Goal of the exercise:
Please return every line below that contains the string "shape".

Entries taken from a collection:
>>
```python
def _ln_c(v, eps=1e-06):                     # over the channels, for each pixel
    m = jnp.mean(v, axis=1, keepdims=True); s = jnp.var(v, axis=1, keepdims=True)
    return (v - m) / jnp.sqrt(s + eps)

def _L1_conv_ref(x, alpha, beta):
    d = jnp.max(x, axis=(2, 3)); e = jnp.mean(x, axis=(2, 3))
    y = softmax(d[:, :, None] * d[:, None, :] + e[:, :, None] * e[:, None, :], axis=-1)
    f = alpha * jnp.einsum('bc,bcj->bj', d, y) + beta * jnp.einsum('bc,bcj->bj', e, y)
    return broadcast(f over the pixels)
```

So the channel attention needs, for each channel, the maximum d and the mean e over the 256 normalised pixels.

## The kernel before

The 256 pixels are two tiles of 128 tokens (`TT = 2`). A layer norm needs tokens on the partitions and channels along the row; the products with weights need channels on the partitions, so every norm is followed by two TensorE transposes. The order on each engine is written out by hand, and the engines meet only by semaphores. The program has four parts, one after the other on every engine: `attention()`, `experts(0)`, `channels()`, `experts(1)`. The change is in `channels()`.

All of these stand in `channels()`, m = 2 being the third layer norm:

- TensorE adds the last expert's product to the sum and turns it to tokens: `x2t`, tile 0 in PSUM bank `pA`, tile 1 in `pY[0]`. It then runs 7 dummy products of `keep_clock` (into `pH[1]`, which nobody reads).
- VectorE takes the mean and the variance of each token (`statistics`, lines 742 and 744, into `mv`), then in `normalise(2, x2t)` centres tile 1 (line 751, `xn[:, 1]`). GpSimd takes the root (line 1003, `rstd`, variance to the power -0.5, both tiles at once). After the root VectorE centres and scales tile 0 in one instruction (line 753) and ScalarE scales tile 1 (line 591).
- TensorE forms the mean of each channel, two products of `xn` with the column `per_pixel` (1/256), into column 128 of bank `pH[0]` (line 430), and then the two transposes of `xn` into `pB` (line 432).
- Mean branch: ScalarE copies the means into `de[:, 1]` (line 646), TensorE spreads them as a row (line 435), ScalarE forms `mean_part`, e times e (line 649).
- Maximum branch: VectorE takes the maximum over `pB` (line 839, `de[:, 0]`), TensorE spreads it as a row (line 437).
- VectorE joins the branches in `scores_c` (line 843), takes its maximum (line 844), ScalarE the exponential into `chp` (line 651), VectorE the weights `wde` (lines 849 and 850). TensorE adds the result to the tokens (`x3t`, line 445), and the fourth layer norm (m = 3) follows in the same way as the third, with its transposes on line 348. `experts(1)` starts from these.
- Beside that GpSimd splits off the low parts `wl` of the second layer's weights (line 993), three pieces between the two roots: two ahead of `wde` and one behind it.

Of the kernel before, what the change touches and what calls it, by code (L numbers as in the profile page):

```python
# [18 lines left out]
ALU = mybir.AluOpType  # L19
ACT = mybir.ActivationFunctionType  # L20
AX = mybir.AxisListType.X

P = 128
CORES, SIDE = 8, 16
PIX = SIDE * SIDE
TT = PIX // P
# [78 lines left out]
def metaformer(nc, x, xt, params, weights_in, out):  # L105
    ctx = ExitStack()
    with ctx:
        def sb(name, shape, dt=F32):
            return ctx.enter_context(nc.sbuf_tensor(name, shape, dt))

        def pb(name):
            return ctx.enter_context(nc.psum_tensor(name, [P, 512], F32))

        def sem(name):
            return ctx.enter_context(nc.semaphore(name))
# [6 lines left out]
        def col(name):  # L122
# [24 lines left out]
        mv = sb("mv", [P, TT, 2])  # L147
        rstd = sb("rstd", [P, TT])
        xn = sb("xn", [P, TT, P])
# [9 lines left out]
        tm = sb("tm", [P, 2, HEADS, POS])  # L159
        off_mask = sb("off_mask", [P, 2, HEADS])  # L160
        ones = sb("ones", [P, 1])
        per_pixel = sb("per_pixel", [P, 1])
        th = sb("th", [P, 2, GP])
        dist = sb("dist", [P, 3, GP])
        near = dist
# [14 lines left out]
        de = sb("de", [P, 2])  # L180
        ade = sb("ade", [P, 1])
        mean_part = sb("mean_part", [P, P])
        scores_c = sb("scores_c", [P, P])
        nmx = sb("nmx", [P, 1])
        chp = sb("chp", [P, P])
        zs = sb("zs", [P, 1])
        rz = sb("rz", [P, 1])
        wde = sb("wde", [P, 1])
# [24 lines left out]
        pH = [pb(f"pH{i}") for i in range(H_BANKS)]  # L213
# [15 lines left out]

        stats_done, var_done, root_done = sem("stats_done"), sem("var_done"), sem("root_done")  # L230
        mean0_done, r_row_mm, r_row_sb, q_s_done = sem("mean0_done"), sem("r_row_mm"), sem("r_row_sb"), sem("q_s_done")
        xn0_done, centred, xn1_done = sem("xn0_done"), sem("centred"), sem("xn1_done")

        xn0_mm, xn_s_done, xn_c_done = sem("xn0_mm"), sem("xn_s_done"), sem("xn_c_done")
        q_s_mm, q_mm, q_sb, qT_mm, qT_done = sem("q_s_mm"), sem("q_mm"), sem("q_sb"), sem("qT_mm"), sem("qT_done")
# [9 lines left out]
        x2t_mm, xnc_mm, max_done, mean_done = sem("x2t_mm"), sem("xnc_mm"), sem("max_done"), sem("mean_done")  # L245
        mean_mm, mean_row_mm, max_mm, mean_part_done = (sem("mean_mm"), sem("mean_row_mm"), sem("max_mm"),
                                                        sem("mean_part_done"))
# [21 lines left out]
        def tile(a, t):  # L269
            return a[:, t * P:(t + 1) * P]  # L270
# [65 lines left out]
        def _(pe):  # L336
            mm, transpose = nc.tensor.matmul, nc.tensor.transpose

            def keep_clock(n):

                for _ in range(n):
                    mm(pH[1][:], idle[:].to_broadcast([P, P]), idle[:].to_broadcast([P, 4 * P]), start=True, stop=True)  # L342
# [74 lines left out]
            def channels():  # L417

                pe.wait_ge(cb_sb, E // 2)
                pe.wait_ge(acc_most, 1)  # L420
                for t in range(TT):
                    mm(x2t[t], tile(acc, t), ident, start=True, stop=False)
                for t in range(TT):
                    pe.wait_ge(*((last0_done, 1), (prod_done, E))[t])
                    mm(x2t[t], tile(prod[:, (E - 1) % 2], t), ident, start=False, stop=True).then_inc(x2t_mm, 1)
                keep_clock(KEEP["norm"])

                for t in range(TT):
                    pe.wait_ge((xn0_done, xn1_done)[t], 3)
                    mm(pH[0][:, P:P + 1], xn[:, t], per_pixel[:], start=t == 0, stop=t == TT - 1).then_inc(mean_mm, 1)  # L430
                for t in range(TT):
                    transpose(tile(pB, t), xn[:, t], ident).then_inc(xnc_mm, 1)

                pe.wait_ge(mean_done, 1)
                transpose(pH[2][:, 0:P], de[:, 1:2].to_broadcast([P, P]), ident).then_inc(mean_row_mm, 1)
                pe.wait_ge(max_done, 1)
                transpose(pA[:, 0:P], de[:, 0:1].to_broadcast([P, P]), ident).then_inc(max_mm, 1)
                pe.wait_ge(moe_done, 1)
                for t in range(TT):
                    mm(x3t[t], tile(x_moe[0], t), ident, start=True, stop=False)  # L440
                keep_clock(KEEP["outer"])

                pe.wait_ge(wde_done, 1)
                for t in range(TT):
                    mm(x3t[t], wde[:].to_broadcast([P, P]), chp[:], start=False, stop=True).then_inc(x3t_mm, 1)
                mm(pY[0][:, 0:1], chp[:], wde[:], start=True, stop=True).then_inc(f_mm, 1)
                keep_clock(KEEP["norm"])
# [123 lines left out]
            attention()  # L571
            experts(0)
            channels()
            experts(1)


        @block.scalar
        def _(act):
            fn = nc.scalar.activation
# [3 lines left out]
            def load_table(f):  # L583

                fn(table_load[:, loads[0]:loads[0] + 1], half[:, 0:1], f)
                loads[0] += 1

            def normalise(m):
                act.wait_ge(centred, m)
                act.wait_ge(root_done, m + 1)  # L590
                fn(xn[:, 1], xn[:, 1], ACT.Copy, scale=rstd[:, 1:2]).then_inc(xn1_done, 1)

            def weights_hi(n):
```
<<
Task result:
        def sb(name, shape, dt=F32):
            return ctx.enter_context(nc.sbuf_tensor(name, shape, dt))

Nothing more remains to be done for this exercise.